I was not sure about what to cover in such blogs until I read some other students' blogs. Thus, this post is a few hours late with respect to the deadline, and I apologize.

In the news  "Robots Go to War: March of the Robots," after introducing many fancy examples of robots and their application, it raises a concern that robots facilitate military attacks and help officers avoid public criticizing. However, I do not think this is the biggest issue caused by A.I.

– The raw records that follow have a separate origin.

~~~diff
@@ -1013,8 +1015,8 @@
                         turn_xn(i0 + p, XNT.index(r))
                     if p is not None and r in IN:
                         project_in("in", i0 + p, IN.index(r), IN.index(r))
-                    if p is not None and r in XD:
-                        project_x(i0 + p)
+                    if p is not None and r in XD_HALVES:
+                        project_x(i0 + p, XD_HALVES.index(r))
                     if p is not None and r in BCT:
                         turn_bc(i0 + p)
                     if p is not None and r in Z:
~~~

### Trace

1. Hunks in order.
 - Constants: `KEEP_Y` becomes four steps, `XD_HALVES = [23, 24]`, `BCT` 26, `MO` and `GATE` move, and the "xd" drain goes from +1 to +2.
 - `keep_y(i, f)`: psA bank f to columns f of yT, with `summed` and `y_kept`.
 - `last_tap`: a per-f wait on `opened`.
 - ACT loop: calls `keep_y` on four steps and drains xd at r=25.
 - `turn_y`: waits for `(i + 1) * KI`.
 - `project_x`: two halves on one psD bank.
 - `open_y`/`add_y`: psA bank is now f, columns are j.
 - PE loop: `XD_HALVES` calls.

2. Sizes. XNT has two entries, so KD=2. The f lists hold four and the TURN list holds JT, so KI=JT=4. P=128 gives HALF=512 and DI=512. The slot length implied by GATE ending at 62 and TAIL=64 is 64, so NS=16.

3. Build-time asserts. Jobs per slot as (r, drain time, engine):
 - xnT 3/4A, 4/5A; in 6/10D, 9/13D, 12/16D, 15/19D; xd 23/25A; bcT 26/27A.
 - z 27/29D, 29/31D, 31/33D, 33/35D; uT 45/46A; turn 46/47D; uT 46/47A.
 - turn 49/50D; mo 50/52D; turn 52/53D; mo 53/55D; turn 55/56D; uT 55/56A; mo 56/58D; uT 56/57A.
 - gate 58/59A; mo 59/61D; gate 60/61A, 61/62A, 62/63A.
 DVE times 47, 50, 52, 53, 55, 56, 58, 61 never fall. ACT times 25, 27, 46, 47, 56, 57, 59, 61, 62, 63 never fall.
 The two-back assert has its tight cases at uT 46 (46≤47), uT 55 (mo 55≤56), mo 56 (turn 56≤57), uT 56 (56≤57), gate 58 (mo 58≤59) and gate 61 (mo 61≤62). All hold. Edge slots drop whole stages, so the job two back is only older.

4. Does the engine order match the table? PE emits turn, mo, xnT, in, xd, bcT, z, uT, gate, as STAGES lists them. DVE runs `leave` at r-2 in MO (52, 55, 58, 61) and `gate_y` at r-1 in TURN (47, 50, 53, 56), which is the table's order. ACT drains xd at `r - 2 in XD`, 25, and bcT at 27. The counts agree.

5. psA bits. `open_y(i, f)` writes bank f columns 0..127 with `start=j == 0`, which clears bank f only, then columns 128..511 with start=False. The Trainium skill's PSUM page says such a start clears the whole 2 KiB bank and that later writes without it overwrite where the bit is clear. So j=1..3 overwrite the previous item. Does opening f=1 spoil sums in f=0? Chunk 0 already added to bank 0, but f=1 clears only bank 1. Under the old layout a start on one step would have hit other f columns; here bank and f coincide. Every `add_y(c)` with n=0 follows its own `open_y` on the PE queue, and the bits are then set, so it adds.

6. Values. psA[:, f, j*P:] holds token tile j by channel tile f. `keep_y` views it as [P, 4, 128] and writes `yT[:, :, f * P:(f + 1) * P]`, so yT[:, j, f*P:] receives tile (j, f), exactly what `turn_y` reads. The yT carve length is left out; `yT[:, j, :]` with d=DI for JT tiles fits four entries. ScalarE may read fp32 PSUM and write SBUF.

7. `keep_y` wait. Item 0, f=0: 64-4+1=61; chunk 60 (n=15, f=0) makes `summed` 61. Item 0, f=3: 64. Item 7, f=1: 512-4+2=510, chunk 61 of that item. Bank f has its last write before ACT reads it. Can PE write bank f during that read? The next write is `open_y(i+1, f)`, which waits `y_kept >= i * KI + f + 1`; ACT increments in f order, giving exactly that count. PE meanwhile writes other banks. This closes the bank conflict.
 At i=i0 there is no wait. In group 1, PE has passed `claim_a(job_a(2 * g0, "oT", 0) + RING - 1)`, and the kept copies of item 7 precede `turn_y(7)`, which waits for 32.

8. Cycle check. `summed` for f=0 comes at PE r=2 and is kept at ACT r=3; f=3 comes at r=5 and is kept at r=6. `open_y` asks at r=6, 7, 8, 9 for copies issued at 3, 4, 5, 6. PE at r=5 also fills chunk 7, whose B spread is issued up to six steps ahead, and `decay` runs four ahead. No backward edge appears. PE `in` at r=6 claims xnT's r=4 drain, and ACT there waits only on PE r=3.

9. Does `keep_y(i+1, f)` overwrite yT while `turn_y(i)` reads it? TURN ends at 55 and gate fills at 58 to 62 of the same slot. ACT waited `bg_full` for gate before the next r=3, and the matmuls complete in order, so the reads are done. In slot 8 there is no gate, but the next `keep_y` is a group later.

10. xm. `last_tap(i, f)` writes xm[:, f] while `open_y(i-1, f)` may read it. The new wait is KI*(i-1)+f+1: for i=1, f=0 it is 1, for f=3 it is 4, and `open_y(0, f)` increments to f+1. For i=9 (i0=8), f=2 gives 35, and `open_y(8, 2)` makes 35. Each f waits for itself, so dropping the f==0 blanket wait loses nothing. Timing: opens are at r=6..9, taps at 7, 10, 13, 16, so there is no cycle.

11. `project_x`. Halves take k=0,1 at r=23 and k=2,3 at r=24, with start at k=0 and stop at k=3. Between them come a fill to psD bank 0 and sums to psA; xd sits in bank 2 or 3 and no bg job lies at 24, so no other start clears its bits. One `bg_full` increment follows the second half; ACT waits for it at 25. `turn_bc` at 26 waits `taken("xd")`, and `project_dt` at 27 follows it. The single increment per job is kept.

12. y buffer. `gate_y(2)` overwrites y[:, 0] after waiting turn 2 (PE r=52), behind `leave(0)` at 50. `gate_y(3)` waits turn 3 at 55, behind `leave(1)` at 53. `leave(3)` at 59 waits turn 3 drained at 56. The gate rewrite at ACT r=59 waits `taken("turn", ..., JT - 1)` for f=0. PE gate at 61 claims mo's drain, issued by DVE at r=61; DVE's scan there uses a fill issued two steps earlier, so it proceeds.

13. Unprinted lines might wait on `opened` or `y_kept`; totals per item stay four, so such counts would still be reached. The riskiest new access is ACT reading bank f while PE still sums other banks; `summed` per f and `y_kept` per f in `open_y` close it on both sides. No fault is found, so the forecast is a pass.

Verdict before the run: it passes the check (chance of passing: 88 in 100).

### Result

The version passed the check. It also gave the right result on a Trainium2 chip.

Firstly, there is an economical drawback of A.I. regardless its power to boost productivity. As we know, A.I. and robot (A.I. facilitated machine) can replace human force in many places. For example, 30 years ago, it might need 20 technicians to assemble a car; nowadays, it needs only two technicians and a automatic assembly line. Such phenomenon is not unique at all. Beyond manufacturing industry, in stock market, brokers' efficiency is highly supported by computers and programs. In a big commercial law sue, it used to require hundreds of analysts to read contracts and reports, but now it only needs ten. All this facts lead to conclusion that there are less jobs provided by large companies or factories. Now you may argue that similar situation of technology boosting productivity happened before, in the 1st and 2nd Industrial Revolution, and we were fine back then. In my perspective, the situation is not completely the same. A research shown that two centuries ago, 98% of USA citizens were peasant, and now there is only 2%. This means that there was a shift in job type, and people used two hundred years to adapt. For my generation, thing develops much faster, in 2006, A.I. can hardly drive a car, but in last year, Google Mobile's debut was surprisingly good. It is not hard to imagine that in the short future, taxi drivers (a new type of job appeared in last two hundred years, and some peasants become taxi drivers) are very likely lose their jobs.

What I am trying to say is that while A.I. facilitates human being from all aspects, it also changes working structures dramatically. Similar situation did happen in the 1st and 2nd Industrial Revolution; however, people had relatively longer time to adapt to such shift in job. Nowadays, things change within one generation (typically 1990's), my concern is that are people ready/capable to survive in "A.I. Revolution?"

P.S. Our unemployment rate is unprecedented now (not taking account into the recession in 1930's).



Thursday, January 23, 2014

Assignment #1

 I took a literature class before, and that class had similar requirements about posting blogs and reading each other's blog. This blog site fulfills all the requirements and is very user-friendly. Therefore, I decide to use it again.